Comparison and combination of both methods were then performed in terms of novelty; to our knowledge, our study was the first one to include and compare these two methods. Both methods show overall comparable accuracy for differentiation of patients with CVPi < 10cmH20 and ≥ 10cmH20 (87.10% for method 1 and 87.85% for method 2). Upon using both methods together for the same patient we had achieved a higher accuracy level approaching 89.25% which is better than using either method 1 or method 2 that had an accuracy of 87.10% and 87.85%, respectively. Thus, we propose the application of both methods together is recommended to improve the confidence in the acquired measurements; moreover, the experience with both methods could be beneficial when one of the two methods is not applicable or feasible for use in one patient.
It worth mentioning that one of the strengths of this study is the homogeneity of the studied sample (Non-ventilated adult hemodialysis patients) but on the other hand, it is considered one of its limitations as it is not applicable for ventilated patients.
Some additional limitations were met in this work including.
For Method 1, its limitation was the inability to measure the extremes of CVP as no collapse point for the IJV was detected along its neck course. In our study, the exact measurements of CVPni could not be obtained in nine patients with very high CVPi (mean CVP for these 9 patients was 19.278 cmH20) as the IJV was distended all-through its neck course, moreover, the measurements were not feasible in another four patients who had a low CVPi (mean CVP for these 4 patients was 2.25cmH20) as the IJV was collapsed all-through its neck course. Nevertheless, this limitation is of little clinical importance because it could still detect if the CVP is low (below 5cmH20) or very high.

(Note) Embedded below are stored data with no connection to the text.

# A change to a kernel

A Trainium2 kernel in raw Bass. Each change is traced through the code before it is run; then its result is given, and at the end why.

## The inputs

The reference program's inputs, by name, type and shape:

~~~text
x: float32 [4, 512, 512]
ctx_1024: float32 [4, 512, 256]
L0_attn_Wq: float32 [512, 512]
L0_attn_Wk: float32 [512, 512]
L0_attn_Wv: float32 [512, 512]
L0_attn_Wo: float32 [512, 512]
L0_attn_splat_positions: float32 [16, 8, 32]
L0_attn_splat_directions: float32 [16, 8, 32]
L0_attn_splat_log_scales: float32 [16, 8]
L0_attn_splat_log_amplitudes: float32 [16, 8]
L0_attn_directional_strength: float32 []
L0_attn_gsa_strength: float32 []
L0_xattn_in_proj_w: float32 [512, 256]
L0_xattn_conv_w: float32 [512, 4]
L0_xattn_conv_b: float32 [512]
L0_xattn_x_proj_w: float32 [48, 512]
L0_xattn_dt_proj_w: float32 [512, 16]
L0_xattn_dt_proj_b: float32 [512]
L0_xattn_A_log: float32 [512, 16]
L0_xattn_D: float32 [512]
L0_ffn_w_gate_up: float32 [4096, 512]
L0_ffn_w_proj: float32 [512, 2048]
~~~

For Method 2, it only gives an estimate and not a direct reading of the CVP, however, in agreement with other studies [13, 15, 16]; we found that method 2 was able to accurately differentiate between CVPi < 10cmH20 and ≥ 10cmH20, and this is considered as an important issue during resuscitation of the critically ill patients. Further studies on larger samples are recommended to find out IJV/CCA cross-sectional area ratios that are well correlated with the exact CVPi values.
Finally, we recommend (from our experience) US measurement of CVP as the first method of choice in patients with a dialysis arteriovenous fistula, to avoid insertion of central venous catheters that could carry a risk of central venous thrombosis and deprives the patient of future central access by either Mahurkar or Permacath in case of a dysfunctional fistula.